У некоторых людей легкомыслие или продажность достигают иной раз таких невероятных размеров, а у других, не отличающихся слабостью или злонамеренностью, возникает настолько нестерпимое желание действовать, что ежели тех и других не удерживать в рамках, в которых им надлежит оставаться во избежание собственной гибели, то среди них неизбежно найдутся такие, что предпочтут скорее заключить дурные договоры, нежели вообще не заключать никаких.
Я столько раз на собственном опыте убеждался в истинности этого утверждения, что сие принуждает меня завершить данную главу следующими словами: всякий, кому в подобных ситуациях недостает строгости, оказывается неспособным обеспечить условия, необходимые для выживания государства.
О том, что одно из величайших благ, каких только можно добиться для государства, – это дать каждому ровно такое занятие, к какому он пригоден
Мы знаем, что из-за бездарности лиц, занимающих главные должности и выполняющих наиважнейшие поручения, на государства обрушиваются неисчислимые беды, поэтому государь и те, кто привлечен к делам управления, должны самым тщательным образом следить за тем, чтобы на каждого человека возлагались исключительно такие обязанности, к выполнению коих он пригоден.

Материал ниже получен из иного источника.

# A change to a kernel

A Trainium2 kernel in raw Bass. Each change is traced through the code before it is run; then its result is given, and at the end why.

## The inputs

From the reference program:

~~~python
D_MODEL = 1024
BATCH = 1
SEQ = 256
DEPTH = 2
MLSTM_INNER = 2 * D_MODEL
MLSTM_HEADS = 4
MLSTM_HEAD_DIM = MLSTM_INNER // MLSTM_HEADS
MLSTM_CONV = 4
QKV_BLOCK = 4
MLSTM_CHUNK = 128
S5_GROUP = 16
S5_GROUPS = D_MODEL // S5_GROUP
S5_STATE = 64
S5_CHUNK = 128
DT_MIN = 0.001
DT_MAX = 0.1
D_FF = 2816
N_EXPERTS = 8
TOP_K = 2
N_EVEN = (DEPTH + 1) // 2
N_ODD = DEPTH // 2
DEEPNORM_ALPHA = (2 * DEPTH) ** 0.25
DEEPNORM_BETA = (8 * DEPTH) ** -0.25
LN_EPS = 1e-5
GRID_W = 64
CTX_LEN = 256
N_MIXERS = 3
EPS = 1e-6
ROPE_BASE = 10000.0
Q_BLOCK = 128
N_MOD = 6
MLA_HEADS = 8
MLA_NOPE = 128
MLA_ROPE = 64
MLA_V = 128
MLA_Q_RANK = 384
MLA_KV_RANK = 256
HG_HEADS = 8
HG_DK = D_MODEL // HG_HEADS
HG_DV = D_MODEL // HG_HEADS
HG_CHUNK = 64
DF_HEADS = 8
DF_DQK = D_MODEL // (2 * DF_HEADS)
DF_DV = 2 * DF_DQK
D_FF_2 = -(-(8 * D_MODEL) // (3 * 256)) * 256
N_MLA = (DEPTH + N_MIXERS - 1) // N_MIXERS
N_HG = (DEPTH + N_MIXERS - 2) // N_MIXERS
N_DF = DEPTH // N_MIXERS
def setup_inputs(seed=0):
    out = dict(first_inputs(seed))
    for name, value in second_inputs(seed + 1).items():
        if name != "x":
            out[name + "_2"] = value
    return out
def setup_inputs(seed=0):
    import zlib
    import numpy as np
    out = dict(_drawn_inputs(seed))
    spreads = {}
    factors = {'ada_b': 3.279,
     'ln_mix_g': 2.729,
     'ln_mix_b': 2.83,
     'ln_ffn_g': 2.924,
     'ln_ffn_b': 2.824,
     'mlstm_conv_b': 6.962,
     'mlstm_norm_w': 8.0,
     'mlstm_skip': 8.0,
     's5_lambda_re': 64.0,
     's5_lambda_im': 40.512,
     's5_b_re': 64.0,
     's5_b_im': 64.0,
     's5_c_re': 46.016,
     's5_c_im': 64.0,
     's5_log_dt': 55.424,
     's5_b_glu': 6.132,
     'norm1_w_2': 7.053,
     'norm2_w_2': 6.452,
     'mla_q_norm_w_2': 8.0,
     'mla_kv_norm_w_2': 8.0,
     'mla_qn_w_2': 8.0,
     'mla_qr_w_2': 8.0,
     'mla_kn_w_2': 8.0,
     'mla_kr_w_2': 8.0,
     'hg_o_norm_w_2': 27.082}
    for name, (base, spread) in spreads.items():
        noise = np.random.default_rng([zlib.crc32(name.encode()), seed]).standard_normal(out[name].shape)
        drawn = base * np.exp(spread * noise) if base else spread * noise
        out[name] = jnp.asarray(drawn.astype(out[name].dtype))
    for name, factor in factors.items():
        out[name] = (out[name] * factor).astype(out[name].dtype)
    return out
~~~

Даже самые прозорливые иногда пребывают в совершенном неведении относительно того, что касается их самих, а поскольку мало существует людей, готовых установить для себя границы, сообразуясь с велениями разума, то те, кто пользуется доверием государя, всегда полагают себя достойными чинов любого рода и, исходя из этой ложной посылки, всеми силами стремятся их заполучить.
Однако не подлежит сомнению, что человек, способный сослужить хорошую службу обществу в одном качестве, способен также навредить ему в другом.
Мне приходилось видеть в свое время, как из-за неправильных назначений происходили настолько невообразимые неприятности, что я не могу не высказаться по этому поводу, дабы предотвратить появление оных впредь.
Если учесть, что врачи не допускают проведения испытаний новых лекарств на людях важных, то легко понять, сколь опасно ставить на главные посты в государстве людей неопытных, тем самым давая возможность подмастерьям пробовать свои силы в делах, где требуется вмешательство мастеров и высшее искусство.
Подобная практика ведет к верной гибели государства, ибо является настоящим источником всяческого хаоса.
Человек, ошибочно назначенный послом для заключения важного договора, может по неведению причинить значительный вред.
Полководец, непригодный для своего поста, может подвергнуть ненужному риску судьбу повелителя и благополучие государства.
Комендант важной крепости, лишенный качеств, необходимых для этой должности, может в одночасье настолько близко подвести целое государство к краю гибели, что и столетия потом не хватит для исправления его просчетов.